Input material.
= = = = = = =
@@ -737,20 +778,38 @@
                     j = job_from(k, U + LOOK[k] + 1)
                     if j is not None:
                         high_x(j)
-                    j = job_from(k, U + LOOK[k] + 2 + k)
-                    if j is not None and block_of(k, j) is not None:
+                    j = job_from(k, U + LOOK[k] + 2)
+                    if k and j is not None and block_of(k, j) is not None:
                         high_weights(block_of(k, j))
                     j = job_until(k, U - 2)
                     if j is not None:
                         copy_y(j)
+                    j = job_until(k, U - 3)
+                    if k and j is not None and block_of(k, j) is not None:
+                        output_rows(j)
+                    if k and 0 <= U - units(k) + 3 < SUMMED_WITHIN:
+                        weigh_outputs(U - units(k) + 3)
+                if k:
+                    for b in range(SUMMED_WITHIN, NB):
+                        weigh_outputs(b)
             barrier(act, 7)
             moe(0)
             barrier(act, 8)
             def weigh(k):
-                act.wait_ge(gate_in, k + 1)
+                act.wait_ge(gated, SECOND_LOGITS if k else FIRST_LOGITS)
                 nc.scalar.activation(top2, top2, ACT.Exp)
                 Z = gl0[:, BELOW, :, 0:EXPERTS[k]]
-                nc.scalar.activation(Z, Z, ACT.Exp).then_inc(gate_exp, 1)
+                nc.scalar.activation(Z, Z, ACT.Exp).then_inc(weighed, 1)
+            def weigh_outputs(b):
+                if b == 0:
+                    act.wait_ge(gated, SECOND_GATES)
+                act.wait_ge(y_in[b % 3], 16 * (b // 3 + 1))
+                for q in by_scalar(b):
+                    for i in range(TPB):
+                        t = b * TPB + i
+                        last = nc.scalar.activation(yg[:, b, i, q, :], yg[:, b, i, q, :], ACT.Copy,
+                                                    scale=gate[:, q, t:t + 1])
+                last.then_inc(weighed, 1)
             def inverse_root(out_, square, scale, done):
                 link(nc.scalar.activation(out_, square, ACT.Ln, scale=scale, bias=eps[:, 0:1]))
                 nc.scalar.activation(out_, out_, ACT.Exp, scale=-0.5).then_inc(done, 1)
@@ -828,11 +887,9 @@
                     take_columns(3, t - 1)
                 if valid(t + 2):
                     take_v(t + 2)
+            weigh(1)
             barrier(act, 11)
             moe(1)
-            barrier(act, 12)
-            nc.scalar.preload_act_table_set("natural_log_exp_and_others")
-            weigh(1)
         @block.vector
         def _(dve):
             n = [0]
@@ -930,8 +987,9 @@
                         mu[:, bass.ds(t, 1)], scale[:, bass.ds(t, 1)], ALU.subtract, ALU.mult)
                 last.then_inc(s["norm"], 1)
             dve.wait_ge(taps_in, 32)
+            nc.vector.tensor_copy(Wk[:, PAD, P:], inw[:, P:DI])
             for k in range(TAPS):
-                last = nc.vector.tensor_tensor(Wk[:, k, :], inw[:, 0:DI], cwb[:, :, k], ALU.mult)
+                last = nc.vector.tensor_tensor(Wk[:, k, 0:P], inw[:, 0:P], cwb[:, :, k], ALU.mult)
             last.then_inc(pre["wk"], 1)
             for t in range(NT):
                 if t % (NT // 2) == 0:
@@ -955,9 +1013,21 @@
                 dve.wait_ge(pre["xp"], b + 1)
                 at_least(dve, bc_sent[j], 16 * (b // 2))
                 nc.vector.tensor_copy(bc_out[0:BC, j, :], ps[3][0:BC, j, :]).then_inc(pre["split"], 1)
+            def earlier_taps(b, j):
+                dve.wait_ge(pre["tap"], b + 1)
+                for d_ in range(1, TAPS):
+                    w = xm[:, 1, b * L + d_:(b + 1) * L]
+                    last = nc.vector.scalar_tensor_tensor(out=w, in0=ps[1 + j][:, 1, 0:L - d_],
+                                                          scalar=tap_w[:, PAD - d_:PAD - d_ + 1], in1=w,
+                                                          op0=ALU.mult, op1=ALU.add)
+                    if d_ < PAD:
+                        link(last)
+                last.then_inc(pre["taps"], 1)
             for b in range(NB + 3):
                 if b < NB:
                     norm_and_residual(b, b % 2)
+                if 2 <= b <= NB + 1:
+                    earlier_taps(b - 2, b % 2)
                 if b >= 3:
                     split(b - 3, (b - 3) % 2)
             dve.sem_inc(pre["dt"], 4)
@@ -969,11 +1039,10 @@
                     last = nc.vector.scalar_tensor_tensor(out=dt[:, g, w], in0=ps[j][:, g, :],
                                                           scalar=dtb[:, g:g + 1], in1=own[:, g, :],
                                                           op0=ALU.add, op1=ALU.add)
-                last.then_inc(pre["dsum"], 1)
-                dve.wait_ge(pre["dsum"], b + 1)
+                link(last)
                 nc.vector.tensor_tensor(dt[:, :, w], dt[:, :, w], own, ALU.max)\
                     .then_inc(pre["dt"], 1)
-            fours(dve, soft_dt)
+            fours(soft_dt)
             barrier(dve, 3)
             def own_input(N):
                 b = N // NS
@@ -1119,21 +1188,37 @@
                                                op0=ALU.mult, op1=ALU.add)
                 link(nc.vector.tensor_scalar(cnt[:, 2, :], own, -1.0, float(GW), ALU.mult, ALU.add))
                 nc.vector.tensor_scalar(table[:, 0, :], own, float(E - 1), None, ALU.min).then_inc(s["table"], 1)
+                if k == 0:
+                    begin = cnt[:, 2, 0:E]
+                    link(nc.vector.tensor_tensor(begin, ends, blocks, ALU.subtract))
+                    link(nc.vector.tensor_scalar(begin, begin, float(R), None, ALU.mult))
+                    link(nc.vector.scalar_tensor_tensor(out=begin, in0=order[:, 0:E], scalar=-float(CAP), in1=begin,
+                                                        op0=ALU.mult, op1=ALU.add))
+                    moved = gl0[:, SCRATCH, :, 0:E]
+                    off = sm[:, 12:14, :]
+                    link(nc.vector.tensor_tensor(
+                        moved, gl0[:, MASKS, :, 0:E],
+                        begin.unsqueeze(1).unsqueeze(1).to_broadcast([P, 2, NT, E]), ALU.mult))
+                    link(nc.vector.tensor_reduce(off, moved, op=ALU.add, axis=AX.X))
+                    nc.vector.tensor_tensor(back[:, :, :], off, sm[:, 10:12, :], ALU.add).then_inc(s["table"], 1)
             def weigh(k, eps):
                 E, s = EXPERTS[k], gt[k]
= = = = = = =
Above are some lines. Repeat exactly, and only, those from the line that has "act.wait_ge(gate_in, k + 1)" through the line that has "scale=scale, bias=eps[:, 0:1]))".

Exercise output.
-                act.wait_ge(gate_in, k + 1)
+                act.wait_ge(gated, SECOND_LOGITS if k else FIRST_LOGITS)
                 nc.scalar.activation(top2, top2, ACT.Exp)
                 Z = gl0[:, BELOW, :, 0:EXPERTS[k]]
-                nc.scalar.activation(Z, Z, ACT.Exp).then_inc(gate_exp, 1)
+                nc.scalar.activation(Z, Z, ACT.Exp).then_inc(weighed, 1)
+            def weigh_outputs(b):
+                if b == 0:
+                    act.wait_ge(gated, SECOND_GATES)
+                act.wait_ge(y_in[b % 3], 16 * (b // 3 + 1))
+                for q in by_scalar(b):
+                    for i in range(TPB):
+                        t = b * TPB + i
+                        last = nc.scalar.activation(yg[:, b, i, q, :], yg[:, b, i, q, :], ACT.Copy,
+                                                    scale=gate[:, q, t:t + 1])
+                last.then_inc(weighed, 1)
             def inverse_root(out_, square, scale, done):
                 link(nc.scalar.activation(out_, square, ACT.Ln, scale=scale, bias=eps[:, 0:1]))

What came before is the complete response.